Water stress in arid and semi-arid regions of Africa directly affects the population and their livelihoods are increasingly threatened by climate variability, including reduced and less predictable and uniform rainfall, more frequent extreme weather events (such as droughts, floods, and storms) and rising temperatures, and Morocco constitutes an example concerning the water stress currently in Africa. The World Resources Institute (WRI) indicates that Morocco will reach an extremely high level of water stress by 2040. Water stress is the state in which a region finds itself when its demand for water exceeds its available resources. A region is considered to be under water stress when it falls below the symbolic 1,000 cubic meters of freshwater per person over a one-year period. According to the UN, Morocco is already considered to be under water stress with only 500 cubic meters of freshwater per capita per year, compared to 2,500 cubic meters in 1960.

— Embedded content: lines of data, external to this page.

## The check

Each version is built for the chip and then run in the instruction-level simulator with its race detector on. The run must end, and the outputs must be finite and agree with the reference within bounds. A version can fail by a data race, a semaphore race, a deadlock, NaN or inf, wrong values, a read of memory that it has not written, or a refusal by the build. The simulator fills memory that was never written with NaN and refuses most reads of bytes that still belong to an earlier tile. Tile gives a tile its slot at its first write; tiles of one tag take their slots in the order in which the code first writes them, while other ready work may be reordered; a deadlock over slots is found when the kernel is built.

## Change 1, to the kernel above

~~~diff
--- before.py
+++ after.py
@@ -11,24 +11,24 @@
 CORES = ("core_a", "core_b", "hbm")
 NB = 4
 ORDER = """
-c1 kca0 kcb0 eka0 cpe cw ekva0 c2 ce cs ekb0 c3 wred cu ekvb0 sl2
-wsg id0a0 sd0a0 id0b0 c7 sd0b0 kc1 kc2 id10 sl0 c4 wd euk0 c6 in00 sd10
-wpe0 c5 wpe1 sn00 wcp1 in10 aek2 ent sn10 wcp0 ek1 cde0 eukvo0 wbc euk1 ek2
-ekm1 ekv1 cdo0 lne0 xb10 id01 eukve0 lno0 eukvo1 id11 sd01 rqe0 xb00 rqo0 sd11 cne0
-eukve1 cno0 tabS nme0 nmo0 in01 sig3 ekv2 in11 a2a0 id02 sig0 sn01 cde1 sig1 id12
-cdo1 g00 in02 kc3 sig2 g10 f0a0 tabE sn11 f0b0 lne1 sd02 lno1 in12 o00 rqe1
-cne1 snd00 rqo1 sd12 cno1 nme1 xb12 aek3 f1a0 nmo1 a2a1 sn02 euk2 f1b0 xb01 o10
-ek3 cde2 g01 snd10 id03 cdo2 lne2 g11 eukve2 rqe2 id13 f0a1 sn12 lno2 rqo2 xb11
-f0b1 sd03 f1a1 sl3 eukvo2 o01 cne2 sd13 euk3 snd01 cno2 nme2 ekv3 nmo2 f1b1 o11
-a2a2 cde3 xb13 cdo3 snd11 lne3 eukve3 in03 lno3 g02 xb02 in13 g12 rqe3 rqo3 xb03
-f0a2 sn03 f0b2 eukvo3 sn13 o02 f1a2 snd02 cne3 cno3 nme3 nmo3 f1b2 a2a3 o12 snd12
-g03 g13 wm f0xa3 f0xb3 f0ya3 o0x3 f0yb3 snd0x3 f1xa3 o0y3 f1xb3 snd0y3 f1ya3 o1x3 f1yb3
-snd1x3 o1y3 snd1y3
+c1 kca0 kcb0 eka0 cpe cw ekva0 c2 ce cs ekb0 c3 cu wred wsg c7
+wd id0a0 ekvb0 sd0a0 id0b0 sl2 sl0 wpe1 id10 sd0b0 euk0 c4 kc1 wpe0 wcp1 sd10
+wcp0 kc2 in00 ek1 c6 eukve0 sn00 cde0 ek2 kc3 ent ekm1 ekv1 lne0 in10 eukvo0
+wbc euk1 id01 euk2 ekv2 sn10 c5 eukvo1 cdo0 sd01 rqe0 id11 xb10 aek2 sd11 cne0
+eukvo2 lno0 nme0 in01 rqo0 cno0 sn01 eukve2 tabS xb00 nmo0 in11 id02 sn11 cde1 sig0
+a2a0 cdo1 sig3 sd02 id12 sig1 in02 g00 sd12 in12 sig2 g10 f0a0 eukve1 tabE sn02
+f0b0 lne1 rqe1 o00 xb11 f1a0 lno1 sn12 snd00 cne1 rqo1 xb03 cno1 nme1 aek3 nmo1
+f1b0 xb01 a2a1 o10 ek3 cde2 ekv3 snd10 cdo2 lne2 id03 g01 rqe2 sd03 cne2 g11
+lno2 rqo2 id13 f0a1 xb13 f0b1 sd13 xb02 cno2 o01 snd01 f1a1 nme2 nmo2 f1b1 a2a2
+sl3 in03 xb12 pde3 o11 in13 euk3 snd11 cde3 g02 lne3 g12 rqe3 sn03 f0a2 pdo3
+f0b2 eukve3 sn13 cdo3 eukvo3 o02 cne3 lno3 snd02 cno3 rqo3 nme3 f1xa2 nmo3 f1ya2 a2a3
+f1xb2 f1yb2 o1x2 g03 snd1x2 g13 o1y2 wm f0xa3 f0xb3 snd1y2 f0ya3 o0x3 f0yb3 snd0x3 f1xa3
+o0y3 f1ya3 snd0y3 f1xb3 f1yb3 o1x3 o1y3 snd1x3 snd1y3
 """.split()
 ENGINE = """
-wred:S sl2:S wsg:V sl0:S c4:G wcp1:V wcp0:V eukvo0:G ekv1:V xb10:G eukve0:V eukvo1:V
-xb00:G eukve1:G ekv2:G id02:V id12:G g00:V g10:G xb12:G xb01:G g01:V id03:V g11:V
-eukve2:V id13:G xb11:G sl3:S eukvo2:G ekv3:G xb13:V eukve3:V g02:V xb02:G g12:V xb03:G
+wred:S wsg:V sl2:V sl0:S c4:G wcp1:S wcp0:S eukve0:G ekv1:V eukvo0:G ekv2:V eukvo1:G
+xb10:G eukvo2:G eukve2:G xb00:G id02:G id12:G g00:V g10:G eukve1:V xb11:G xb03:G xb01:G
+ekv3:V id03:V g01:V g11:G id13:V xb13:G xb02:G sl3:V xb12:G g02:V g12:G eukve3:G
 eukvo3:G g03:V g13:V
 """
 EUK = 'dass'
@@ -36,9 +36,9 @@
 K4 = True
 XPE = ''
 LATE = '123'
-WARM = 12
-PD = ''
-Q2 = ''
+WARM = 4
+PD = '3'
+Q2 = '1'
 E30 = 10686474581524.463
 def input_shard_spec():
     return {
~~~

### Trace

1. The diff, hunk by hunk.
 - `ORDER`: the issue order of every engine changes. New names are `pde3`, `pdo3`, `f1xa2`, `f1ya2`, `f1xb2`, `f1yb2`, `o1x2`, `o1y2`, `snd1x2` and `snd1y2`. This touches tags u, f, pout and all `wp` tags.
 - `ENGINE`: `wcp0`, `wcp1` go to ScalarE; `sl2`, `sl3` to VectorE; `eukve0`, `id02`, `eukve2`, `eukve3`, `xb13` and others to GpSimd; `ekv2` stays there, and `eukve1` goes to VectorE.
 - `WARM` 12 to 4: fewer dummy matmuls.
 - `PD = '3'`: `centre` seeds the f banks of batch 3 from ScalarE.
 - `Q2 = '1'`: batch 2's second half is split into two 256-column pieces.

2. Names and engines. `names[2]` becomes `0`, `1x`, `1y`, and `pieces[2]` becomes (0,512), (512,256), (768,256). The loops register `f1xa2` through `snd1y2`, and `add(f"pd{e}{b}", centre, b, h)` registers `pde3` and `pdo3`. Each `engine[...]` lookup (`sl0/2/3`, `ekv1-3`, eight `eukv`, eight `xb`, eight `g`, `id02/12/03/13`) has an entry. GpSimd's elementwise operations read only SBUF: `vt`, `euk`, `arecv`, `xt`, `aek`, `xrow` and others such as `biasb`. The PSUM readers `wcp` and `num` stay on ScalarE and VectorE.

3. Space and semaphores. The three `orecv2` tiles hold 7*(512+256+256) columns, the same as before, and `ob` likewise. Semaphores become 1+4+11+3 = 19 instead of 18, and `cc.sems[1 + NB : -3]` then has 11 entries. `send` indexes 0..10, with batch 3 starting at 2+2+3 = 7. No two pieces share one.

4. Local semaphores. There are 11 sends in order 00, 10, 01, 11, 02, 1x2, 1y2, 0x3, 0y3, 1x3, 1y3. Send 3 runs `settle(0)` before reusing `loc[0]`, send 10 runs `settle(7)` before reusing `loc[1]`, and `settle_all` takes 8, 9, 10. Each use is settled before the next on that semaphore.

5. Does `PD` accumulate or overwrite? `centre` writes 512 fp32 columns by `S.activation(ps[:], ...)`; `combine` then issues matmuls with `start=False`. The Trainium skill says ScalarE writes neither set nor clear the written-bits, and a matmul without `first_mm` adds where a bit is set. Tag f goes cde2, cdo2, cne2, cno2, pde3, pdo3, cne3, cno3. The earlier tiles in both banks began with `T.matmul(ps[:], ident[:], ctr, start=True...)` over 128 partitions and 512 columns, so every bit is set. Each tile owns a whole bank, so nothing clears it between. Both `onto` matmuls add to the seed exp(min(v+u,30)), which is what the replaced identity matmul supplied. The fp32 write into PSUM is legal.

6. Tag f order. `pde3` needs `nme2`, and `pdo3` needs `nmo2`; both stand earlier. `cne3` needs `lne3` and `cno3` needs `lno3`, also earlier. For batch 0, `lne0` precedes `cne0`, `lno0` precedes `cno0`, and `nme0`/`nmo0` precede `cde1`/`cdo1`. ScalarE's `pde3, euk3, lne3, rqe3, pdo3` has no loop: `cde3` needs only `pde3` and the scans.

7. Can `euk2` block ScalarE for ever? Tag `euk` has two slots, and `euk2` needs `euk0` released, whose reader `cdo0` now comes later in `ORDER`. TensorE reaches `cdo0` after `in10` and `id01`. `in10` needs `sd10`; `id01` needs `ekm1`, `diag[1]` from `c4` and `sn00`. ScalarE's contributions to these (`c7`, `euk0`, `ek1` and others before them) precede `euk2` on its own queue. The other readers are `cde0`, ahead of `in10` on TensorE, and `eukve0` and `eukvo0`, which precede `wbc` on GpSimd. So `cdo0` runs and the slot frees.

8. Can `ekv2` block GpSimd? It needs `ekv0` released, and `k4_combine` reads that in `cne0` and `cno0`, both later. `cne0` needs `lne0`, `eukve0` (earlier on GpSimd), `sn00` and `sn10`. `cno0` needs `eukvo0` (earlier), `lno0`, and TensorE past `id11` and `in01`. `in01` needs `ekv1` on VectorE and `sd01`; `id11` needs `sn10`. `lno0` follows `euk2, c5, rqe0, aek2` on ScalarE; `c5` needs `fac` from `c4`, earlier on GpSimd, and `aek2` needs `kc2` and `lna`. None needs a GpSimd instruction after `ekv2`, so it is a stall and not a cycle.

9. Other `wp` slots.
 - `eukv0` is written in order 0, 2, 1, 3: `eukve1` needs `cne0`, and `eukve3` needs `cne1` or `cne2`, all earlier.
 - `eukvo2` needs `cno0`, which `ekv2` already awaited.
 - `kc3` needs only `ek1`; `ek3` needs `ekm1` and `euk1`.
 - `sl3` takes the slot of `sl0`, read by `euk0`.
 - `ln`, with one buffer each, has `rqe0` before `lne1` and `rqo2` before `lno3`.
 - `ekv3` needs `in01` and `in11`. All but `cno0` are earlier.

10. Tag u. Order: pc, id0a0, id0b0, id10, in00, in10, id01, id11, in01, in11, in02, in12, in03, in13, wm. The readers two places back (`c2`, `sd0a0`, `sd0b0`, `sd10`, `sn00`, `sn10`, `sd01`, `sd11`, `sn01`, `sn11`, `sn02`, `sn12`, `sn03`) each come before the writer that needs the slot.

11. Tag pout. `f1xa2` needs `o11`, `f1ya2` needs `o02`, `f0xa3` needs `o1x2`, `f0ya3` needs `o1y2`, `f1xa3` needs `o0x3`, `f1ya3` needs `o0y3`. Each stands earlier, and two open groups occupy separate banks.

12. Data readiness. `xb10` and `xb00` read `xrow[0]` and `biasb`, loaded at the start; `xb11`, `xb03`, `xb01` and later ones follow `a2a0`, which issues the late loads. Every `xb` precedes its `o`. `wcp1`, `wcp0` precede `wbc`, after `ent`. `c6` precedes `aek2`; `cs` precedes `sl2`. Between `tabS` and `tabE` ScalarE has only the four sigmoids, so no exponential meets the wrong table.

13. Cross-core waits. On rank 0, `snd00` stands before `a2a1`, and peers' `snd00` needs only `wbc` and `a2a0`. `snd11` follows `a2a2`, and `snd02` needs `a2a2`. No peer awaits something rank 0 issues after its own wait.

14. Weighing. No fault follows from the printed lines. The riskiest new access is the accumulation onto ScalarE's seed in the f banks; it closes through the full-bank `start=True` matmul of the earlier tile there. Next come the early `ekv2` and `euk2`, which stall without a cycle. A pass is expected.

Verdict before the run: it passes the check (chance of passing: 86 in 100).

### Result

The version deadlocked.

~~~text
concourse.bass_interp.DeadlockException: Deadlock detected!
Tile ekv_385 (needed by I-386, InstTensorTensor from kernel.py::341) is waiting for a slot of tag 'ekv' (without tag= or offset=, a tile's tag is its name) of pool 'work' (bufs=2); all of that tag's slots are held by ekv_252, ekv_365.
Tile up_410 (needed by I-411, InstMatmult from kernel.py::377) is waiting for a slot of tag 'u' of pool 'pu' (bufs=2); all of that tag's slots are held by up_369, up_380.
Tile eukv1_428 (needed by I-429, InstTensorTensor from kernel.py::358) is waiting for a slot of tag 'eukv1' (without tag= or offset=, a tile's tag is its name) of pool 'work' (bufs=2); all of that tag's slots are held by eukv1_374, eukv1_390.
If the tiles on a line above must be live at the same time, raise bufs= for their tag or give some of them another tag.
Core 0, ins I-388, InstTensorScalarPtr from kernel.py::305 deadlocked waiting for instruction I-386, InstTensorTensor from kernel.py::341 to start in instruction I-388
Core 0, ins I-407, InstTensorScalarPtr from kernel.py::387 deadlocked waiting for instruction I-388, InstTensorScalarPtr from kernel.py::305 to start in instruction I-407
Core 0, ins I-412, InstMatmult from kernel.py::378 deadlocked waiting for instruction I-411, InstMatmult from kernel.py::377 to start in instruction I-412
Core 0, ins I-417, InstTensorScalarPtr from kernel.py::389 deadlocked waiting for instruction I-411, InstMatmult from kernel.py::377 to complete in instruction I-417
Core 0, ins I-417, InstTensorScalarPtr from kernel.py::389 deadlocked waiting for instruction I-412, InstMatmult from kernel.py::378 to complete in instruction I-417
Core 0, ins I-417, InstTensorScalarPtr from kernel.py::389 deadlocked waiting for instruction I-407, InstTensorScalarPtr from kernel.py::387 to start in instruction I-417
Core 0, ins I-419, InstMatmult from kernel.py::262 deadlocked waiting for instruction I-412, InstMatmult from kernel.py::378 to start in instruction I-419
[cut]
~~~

The water crisis that Morocco is experiencing, is manifested by an exceptional decline in the filling rate of dams (The first time is 24%, in November 2022), attributing this regression to climatic factors, given that Morocco, like other African countries, is experiencing a scarcity of rainfall due to climate change which has caused long periods of drought that are increasingly harsh and affect all regions of the country. Other human factors are at the origin of this situation, including poor management of water resources and the absence of optimal and effective governance to ensure a sustainable water supply. The consequences of the overexploitation of the groundwater are now evident: many water sources have dried up, rivers have stopped flowing, the area of irrigated land has decreased, groundwater tables have dried up and the sustainability of others is threatened.
To reinforce resilience in Africa, only about 12% of adaptation and disaster risk management funds are invested in risk reduction and prevention, while 88% is spent on emergency response worldwide. Investing in building resilience makes good business sense. It is estimated that every dollar invested in building resilience could save between $5 and $10 in damages. Among the challenges, the greatest obstacle to building resilience in Africa is the lack of reliable climate Data, therefore, part of the investment in adaptation must be devoted to equipping the African continent with climate and weather Information Systems to inform development planning and responses to weather and climate events.